Молодые люди лежат в тени старой липы. Магическое очарование сверкающего полдня побуждает приятелей к совершенно немецкому натурфилософскому спору о природе и о том, как относится к ней человек: включен ли он в нее или противостоит ей. Может быть, само размещение друзей «под липой» должно навеять ассоциацию с названием берлинской улицы Unter der Linden («под липами»). В берлинском кружке Станкевича в философских спорах прошла студенческая юность Тургенева. Разговоры о природе, которые ведут Берсенев с Шубиным, не имеют отношения к гегельянству, которым увлекались в кружке Станкевича: известно, что гегельянство не затронуло Тургенева глубоко, он отказался от него уже в конце 1840-х во имя собственной философии природы как ледяной, грозной или равнодушной стихии, в которой затерян человек. Философию эту, лучше всего выраженную в рассказе «Поездка в Полесье» (1853), часто называют предвосхищением экзистенциализма. Зеньковский считал, что влияние Шопенгауэра на Тургенева не надо переоценивать, скорее всего Тургенев с ним отчасти конвергировал, совпадая в переживании трагизма существования, но не в представлении о слепой воле как источнике жизни.

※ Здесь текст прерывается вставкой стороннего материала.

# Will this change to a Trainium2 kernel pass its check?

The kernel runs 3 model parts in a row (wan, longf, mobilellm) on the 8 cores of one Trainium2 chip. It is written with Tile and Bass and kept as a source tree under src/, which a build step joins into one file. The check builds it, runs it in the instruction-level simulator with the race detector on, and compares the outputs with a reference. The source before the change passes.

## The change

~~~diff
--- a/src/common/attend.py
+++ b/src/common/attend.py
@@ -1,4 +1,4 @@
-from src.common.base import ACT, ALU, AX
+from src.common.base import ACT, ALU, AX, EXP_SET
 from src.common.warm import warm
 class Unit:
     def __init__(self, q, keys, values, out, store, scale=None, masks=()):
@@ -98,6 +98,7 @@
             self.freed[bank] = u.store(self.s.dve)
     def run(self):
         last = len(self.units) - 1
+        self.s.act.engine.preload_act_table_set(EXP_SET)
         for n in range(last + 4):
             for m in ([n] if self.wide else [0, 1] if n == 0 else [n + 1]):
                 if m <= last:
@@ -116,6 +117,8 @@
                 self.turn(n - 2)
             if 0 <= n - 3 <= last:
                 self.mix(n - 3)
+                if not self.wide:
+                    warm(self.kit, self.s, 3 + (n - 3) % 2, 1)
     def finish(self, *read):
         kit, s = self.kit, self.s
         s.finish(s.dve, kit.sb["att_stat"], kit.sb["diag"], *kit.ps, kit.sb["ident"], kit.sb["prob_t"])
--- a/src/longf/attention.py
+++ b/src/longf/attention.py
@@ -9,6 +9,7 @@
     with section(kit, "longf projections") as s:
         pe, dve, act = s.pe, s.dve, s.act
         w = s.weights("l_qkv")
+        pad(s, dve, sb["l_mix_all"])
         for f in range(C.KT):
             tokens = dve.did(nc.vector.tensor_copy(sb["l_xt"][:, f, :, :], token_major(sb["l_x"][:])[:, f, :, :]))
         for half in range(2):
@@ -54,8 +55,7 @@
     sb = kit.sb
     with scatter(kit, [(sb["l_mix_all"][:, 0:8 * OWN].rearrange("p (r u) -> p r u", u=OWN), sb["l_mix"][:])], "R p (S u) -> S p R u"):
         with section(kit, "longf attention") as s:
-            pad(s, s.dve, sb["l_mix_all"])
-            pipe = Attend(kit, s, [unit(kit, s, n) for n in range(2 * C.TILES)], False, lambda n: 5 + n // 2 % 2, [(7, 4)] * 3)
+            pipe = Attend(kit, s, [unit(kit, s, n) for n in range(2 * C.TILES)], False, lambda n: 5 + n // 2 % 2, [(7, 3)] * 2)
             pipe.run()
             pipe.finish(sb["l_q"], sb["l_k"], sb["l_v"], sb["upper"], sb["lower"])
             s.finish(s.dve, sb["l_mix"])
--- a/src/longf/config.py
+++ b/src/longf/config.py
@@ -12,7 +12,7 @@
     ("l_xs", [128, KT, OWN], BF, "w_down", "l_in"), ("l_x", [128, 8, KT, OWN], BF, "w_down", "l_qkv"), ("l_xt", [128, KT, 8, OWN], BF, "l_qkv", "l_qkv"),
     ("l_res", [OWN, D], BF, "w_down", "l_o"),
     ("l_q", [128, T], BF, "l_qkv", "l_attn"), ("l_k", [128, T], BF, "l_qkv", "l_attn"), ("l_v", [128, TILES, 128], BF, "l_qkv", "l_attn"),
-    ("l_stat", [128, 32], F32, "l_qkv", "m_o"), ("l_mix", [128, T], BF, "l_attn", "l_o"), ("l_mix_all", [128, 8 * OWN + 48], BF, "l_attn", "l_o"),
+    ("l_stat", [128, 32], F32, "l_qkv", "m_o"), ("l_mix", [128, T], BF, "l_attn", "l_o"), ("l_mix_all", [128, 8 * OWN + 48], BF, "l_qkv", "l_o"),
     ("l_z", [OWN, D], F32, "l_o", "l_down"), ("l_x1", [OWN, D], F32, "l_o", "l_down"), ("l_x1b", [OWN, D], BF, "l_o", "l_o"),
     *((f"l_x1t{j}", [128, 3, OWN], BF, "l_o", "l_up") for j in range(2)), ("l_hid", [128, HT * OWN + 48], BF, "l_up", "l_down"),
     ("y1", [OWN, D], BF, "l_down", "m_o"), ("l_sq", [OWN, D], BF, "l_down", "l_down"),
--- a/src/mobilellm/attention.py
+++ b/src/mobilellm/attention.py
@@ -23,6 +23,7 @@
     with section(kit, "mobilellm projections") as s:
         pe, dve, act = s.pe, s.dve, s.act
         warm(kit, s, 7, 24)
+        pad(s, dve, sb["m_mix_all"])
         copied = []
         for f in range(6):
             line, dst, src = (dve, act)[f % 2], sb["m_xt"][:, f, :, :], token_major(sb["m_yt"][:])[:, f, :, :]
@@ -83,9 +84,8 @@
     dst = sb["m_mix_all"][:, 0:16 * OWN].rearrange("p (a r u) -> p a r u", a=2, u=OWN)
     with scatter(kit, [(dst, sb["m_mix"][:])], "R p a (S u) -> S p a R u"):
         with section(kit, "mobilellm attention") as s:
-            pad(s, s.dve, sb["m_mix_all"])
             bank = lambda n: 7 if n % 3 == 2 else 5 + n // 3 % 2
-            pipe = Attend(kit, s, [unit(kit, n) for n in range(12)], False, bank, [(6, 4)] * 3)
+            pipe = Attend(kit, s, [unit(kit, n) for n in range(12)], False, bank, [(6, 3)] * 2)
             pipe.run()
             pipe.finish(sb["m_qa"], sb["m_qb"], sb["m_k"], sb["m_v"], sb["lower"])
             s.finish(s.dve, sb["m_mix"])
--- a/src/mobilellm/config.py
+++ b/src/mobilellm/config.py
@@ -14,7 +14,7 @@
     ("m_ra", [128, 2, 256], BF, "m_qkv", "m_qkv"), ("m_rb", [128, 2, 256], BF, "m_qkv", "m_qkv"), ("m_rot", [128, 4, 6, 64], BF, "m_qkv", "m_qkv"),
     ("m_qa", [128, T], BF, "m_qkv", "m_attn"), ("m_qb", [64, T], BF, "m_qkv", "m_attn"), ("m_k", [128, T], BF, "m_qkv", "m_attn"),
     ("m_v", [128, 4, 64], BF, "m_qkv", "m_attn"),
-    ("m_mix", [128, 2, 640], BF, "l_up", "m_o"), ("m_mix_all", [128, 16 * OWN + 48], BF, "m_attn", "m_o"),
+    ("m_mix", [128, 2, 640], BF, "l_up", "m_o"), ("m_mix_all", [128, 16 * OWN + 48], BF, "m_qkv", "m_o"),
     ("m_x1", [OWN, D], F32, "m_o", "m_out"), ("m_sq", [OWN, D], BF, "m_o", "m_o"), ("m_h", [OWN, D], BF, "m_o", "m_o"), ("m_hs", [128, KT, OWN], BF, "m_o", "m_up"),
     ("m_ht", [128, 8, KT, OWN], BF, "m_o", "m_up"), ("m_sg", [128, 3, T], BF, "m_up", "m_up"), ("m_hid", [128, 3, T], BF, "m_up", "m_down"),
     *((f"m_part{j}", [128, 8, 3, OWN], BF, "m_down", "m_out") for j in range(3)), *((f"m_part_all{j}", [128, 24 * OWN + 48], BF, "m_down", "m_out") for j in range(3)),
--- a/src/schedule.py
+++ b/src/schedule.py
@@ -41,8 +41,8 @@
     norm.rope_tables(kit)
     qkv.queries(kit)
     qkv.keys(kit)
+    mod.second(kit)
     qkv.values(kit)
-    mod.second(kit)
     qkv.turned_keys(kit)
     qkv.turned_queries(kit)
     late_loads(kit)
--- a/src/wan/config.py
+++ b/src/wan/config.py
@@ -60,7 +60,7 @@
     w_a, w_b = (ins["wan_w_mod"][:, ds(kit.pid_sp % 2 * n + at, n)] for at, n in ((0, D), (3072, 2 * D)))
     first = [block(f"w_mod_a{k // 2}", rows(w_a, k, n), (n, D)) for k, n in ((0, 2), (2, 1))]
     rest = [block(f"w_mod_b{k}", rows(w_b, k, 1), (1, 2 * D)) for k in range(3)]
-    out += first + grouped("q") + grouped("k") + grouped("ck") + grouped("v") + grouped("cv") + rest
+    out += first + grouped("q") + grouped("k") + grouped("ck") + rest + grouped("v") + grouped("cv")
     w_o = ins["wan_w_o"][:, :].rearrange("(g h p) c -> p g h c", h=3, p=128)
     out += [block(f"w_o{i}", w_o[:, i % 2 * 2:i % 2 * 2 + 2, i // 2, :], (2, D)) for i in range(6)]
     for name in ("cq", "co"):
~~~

Берсенев относится к природе с недоверием, он подозревает, что человеку мало того, что она может дать, – потребно нечто иное:
– Заметил ли ты, <…> какое странное чувство возбуждает в нас природа? Все в ней так полно, так ясно, я хочу сказать, так удовлетворено собою, и мы это понимаем и любуемся этим, и в то же время она, по крайней мере во мне, всегда возбуждает какое-то беспокойство, какую-то тревогу, даже грусть. Что это значит? Сильнее ли сознаем мы перед нею, перед ее лицом, всю нашу неполноту, нашу неясность, или же нам мало того удовлетворения, каким она довольствуется, а другого, то есть я хочу сказать, того, чего нам нужно, у нее нет? (3, 11–12).
Берсенев, ощущающий свою неполноту, томится по духовному, высшему началу: возможно, у него, страдающего робостью и неуверенностью перед женщинами, был повод разочароваться в собственной «природности». Пребывающий в ладу с собой явный материалист Шубин призывает его играть по земным правилам: «Займи свое место в пространстве, будь телом». Ведь Шубин скульптор и называет себя «мясником», – красота для него телесна. Вдобавок его отталкивает ученый жаргон в приложении к вещам живым и прекрасным: «Да и что такое, к чему природа? Ты послушай сам: любовь… какое сильное, горячее слово! Природа… какое холодное, школьное выражение!» (3, 12). Любовь явно не разочаровала его.
В ответ Берсенев высказывает свой страх перед жизнью в выражениях, напоминающих гнетущие описания леса в «Поездке в Полесье» (1853).
– Она (природа) также грозит нам; она напоминает о страшных… да, о недоступных тайнах. Не она ли должна поглотить нас, не беспрестанно ли она поглощает нас? В ней и жизнь и смерть; и смерть в ней так же громко говорит, как и жизнь (3, 13).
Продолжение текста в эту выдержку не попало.